Ce que les élections au Ghana nous montrent, c’est que la technologie n’est pas une solution miracle. La vérification biométrique ne limitera les faiblesses administratives que si les commissions électorales élaborent des directives procédurales solides autour de la technologie. Certaines parties des élections au Ghana ont été couronnées de succès parce que leur commission a maintenu des pratiques transparentes, formé efficacement les vérificateurs et préparé des plans d’urgence raisonnables pour les électeurs qui n’ont pas pu être vérifiés biométriquement.

Le projet pilote pour nos élections gouvernementales locales devrait avoir des objectifs définis et des indicateurs de performance clés. Que nos priorités soient l’exactitude et l’inclusivité (faibles taux de faux rejets), la cohérence (alimentation de secours, sauvegardes des appareils et capacités hors ligne), la sécurité des données, l’éducation des électeurs ou la transparence publique, fixer des objectifs clairs pour la mise en œuvre de cette technologie aidera à plaider en faveur (ou contre) de la biométrie avec des données concrètes. Bien entendu, ces données ne seront utiles que si l’essai est auditable.

Des éléments tels que les journaux des appareils, les journaux d’incidents, une surveillance indépendante et un rapport d’essai post-électoral accessible au public contribueront à renforcer la confiance dans la mise en œuvre de cette technologie.

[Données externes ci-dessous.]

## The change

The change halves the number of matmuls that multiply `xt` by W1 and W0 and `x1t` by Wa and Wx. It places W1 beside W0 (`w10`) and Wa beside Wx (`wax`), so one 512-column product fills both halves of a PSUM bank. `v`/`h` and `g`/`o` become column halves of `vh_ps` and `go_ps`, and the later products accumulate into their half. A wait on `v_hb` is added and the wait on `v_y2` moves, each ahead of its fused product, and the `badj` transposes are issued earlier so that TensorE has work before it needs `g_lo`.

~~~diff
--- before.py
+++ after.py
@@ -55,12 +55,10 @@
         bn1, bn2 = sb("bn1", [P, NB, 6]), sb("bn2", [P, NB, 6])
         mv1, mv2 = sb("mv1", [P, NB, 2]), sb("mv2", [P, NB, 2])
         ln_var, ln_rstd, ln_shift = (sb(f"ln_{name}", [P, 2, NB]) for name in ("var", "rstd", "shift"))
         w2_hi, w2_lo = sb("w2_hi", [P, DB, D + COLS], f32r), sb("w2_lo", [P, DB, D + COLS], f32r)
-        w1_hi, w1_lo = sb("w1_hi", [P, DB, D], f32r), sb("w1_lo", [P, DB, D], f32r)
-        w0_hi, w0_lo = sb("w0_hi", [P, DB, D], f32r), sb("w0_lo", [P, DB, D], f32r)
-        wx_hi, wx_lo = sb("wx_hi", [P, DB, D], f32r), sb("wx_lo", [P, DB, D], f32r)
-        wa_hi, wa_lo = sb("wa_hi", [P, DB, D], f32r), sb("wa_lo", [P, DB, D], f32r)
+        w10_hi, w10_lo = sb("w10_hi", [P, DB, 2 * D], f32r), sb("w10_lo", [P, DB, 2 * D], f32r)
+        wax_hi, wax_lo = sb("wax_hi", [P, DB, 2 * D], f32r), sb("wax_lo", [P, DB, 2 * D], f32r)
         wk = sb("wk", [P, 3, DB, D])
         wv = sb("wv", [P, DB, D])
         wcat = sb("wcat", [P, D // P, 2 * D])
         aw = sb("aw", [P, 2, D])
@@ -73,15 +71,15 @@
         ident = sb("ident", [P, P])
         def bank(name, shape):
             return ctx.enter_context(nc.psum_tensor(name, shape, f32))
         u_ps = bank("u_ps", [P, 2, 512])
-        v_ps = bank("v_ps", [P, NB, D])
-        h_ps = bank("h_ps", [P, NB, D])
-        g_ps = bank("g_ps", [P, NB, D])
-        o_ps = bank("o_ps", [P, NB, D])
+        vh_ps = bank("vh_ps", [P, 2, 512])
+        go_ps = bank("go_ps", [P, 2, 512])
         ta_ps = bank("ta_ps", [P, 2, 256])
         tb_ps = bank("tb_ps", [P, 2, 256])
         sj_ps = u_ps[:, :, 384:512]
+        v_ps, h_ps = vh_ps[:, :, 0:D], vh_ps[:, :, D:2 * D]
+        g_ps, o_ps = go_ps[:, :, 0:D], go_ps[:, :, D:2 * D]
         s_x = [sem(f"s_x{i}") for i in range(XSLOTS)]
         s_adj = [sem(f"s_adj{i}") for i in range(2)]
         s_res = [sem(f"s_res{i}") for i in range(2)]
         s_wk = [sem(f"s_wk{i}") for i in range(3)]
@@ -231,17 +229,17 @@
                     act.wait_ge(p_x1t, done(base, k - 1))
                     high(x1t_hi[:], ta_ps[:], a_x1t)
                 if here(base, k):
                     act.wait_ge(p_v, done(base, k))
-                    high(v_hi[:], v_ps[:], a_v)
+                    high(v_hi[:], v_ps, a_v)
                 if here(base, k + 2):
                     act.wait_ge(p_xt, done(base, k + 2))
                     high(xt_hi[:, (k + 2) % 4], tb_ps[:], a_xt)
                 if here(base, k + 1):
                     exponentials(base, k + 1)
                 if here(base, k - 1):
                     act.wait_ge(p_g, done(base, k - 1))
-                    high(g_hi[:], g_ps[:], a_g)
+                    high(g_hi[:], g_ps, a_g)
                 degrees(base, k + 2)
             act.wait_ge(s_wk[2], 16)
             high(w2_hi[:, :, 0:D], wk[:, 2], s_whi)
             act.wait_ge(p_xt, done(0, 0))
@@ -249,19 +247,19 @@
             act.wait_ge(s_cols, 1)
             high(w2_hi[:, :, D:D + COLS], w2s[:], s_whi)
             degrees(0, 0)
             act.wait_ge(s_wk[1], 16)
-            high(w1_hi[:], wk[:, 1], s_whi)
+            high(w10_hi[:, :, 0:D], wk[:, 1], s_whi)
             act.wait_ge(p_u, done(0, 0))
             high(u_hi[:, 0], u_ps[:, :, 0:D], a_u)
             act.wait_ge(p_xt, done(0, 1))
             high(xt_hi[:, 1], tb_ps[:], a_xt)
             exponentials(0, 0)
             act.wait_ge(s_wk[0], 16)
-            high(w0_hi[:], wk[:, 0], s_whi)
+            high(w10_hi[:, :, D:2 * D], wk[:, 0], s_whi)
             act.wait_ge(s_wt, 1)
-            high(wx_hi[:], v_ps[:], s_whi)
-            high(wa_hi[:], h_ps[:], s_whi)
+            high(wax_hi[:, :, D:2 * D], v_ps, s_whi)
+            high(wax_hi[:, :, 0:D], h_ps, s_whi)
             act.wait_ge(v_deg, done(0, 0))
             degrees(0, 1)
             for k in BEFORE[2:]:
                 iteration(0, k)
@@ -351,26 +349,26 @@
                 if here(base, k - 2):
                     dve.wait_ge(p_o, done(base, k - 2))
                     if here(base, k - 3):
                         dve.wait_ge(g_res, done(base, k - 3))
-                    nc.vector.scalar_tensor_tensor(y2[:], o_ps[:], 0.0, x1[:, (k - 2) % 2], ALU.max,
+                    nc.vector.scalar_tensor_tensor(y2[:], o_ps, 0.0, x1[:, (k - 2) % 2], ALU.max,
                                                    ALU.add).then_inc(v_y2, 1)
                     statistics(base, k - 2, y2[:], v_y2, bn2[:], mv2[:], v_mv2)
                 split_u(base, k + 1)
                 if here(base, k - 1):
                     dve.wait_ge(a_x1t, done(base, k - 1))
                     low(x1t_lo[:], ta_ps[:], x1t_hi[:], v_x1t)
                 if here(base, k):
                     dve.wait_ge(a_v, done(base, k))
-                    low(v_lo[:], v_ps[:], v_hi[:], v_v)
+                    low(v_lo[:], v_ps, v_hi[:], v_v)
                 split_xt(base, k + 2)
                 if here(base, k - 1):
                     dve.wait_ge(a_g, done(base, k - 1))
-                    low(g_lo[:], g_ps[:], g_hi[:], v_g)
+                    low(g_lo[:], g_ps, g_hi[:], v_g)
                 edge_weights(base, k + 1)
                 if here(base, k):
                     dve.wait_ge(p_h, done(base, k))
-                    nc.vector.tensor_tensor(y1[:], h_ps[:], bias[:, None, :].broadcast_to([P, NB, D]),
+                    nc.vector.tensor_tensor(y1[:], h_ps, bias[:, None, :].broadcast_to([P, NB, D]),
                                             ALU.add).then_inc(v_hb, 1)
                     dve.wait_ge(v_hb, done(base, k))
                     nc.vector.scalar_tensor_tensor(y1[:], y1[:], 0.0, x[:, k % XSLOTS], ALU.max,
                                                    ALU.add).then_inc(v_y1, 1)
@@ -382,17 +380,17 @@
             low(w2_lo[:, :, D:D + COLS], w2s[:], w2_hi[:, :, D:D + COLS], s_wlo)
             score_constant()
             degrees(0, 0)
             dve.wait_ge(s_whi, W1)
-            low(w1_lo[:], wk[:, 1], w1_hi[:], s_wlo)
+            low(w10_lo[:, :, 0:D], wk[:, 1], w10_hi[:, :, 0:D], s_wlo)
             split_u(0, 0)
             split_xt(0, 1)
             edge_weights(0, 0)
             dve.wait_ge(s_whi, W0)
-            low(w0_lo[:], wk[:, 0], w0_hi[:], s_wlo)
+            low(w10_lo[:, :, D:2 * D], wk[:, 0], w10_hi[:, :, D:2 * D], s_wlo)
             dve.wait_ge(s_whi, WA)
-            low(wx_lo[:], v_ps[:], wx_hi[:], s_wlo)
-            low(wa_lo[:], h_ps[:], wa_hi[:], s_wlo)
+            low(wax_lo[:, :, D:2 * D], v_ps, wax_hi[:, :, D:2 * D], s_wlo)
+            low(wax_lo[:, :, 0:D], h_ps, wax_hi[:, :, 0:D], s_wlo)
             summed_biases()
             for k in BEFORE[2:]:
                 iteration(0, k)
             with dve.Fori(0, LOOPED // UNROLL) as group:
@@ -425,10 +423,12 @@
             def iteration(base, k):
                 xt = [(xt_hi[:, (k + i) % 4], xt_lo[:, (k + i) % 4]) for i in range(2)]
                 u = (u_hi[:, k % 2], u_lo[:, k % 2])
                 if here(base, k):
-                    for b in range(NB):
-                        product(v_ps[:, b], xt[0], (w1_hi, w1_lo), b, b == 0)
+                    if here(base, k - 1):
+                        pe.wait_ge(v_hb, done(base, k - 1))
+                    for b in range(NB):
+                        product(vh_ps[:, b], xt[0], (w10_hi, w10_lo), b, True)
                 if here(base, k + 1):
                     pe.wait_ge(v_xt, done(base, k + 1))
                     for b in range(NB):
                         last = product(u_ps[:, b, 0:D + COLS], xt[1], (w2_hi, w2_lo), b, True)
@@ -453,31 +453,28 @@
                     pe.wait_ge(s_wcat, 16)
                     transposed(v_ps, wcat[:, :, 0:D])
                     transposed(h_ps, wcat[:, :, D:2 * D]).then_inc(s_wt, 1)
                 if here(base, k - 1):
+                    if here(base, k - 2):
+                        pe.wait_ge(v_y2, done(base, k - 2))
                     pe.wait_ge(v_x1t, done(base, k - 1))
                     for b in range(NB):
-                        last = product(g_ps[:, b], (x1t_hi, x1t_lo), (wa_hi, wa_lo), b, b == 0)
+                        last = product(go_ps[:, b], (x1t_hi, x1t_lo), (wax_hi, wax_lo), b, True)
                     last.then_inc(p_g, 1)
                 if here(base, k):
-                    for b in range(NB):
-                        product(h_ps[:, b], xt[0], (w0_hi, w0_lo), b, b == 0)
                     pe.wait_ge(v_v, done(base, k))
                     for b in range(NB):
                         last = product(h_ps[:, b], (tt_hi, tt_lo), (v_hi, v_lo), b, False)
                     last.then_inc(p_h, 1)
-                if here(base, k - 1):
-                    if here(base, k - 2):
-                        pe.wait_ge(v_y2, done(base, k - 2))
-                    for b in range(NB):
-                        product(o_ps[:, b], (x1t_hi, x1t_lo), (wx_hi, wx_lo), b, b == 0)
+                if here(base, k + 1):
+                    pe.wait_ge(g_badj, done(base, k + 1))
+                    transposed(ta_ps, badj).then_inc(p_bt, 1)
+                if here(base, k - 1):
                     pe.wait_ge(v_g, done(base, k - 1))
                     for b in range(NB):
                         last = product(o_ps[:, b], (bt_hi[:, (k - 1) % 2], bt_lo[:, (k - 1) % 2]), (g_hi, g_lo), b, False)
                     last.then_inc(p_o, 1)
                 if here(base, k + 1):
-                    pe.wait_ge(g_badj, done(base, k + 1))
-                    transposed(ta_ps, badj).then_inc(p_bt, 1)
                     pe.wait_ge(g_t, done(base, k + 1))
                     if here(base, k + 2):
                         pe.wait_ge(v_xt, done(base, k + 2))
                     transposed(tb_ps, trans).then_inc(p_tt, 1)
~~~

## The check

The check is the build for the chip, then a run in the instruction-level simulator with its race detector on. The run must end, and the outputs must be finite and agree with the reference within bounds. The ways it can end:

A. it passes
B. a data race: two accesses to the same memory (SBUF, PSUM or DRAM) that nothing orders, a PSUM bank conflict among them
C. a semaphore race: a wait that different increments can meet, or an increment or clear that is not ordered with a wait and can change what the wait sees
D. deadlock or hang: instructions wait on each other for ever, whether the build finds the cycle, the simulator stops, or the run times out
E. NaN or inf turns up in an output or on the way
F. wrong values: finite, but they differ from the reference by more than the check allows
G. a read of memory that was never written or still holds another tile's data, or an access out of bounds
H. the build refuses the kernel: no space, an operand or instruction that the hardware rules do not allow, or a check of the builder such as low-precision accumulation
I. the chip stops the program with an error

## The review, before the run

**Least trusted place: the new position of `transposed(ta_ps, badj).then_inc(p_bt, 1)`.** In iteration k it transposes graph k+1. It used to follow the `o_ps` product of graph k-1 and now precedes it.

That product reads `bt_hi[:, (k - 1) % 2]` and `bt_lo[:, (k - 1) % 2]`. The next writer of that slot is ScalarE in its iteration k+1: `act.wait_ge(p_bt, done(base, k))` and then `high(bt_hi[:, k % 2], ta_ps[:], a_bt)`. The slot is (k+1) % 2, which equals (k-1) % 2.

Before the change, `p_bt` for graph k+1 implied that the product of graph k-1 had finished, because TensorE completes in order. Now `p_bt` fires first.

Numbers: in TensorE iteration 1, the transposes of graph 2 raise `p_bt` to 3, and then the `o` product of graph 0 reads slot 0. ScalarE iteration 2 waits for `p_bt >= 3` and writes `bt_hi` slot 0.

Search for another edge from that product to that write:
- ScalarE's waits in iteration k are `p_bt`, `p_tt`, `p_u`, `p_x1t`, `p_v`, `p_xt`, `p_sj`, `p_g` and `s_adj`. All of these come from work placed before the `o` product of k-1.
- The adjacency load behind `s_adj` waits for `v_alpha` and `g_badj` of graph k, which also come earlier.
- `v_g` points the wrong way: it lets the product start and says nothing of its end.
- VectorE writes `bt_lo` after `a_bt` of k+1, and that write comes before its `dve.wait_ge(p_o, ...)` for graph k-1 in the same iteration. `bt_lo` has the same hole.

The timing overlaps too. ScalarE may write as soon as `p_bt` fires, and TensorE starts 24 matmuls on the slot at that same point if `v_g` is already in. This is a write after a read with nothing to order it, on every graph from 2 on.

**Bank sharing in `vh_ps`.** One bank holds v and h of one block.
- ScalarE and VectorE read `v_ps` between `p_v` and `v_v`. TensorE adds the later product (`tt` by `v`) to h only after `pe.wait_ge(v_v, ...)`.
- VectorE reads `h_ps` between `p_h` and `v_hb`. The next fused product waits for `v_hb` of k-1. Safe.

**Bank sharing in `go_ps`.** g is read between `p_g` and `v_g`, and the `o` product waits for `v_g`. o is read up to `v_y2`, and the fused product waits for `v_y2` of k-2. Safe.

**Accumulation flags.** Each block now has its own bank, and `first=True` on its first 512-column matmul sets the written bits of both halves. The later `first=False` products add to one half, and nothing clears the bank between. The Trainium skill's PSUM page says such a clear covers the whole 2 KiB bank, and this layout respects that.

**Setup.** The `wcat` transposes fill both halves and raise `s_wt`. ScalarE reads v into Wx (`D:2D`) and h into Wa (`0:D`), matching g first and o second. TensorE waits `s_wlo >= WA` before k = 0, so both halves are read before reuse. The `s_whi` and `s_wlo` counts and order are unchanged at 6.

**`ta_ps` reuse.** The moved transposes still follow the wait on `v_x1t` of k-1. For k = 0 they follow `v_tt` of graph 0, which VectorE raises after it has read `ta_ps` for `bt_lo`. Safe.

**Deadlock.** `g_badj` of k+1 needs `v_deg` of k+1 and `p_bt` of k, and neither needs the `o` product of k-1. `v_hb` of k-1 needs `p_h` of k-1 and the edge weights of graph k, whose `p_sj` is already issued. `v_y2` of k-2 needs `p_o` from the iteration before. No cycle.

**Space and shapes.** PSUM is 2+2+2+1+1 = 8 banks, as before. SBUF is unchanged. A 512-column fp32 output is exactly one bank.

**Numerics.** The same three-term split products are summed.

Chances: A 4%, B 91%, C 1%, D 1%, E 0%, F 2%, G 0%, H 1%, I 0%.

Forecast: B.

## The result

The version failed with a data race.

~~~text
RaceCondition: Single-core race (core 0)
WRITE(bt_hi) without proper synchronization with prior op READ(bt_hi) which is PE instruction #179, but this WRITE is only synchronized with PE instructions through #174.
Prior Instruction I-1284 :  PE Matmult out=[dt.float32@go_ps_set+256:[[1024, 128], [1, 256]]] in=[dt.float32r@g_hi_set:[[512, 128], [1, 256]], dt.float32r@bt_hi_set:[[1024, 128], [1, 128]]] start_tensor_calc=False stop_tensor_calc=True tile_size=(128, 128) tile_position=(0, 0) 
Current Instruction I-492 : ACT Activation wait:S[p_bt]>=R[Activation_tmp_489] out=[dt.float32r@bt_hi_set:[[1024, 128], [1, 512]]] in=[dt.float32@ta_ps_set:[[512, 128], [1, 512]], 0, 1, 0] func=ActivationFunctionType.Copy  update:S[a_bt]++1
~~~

Si les électeurs sont amenés à croire que le vote biométrique est introduit pour supprimer les votes plutôt que pour accroître l’exactitude, la participation à cette élection en souffrira.

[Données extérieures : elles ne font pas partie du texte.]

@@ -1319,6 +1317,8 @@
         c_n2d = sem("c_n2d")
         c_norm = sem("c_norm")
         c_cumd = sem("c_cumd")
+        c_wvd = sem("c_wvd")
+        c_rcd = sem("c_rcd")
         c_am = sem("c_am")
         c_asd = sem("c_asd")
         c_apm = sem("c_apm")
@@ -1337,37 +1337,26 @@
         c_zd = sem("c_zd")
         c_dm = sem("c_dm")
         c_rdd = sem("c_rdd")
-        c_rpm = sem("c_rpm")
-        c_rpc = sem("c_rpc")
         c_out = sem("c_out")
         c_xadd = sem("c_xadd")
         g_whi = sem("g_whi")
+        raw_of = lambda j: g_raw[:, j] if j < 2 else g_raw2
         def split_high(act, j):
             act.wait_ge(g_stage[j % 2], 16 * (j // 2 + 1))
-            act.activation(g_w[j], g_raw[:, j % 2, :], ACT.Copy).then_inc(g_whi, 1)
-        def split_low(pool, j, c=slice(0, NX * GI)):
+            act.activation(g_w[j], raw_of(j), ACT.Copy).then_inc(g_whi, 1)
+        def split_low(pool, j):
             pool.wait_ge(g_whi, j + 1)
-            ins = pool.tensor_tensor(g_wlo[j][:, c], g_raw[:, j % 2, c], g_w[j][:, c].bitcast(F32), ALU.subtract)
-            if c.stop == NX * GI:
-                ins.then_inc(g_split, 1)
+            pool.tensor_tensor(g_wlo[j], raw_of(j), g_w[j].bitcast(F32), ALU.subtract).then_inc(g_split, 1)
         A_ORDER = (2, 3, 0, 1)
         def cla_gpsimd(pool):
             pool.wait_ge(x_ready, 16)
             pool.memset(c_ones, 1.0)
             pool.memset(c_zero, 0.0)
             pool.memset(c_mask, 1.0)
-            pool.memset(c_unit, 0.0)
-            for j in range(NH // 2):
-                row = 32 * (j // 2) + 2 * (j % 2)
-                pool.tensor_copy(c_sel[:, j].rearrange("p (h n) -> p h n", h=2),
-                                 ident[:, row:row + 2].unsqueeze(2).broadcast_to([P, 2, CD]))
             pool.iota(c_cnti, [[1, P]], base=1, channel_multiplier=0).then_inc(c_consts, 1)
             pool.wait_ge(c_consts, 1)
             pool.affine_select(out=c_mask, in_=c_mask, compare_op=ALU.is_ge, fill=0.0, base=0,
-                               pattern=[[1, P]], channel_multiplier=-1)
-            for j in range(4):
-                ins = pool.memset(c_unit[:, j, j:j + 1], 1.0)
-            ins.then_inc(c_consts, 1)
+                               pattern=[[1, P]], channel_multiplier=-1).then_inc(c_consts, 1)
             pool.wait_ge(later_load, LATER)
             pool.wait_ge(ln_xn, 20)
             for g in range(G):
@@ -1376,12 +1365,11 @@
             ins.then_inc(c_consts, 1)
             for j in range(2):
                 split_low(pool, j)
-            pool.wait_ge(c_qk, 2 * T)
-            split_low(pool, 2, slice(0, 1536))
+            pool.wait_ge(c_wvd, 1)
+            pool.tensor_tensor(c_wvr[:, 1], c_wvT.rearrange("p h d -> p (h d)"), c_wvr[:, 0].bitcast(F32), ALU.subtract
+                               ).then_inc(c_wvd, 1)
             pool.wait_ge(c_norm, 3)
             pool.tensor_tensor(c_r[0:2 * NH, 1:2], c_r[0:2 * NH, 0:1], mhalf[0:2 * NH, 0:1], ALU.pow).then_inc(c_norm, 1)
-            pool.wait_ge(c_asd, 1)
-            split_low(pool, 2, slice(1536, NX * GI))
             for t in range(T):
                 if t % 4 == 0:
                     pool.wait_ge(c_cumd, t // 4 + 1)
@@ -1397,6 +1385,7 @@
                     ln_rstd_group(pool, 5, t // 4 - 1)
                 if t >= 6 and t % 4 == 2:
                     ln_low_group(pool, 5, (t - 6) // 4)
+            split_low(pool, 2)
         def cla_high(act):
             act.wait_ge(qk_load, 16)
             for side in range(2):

Si, après un essai électoral local, nous pouvons déterminer que la vérification biométrique est suffisamment précise, inclusive et rentable, nous pourrons alors justifier son utilisation lors des prochaines élections générales et régionales. Mais si nous constatons qu’il existe une probabilité trop élevée que les appareils tombent en panne le jour du scrutin, excluent les électeurs légitimes de la participation ou ralentissent considérablement le nombre d’électeurs dans les bureaux de vote, nous pouvons retarder l’intégration de la biométrie jusqu’à ce que nous ayons eu plus de temps pour examiner ces défis.

Le vote biométrique lors des prochaines élections gouvernementales locales est une élection à faible risque qui nous permet de tester la technologie de vote dans des conditions de vote réelles et de prendre une décision éclairée à l’avenir. Si nous constatons que le vote biométrique fonctionne, nous aurons encore plus de raisons de l’introduire lors des prochaines élections générales et régionales. Si ce n’est pas le cas, nous disposerons de données concrètes pour démontrer pourquoi.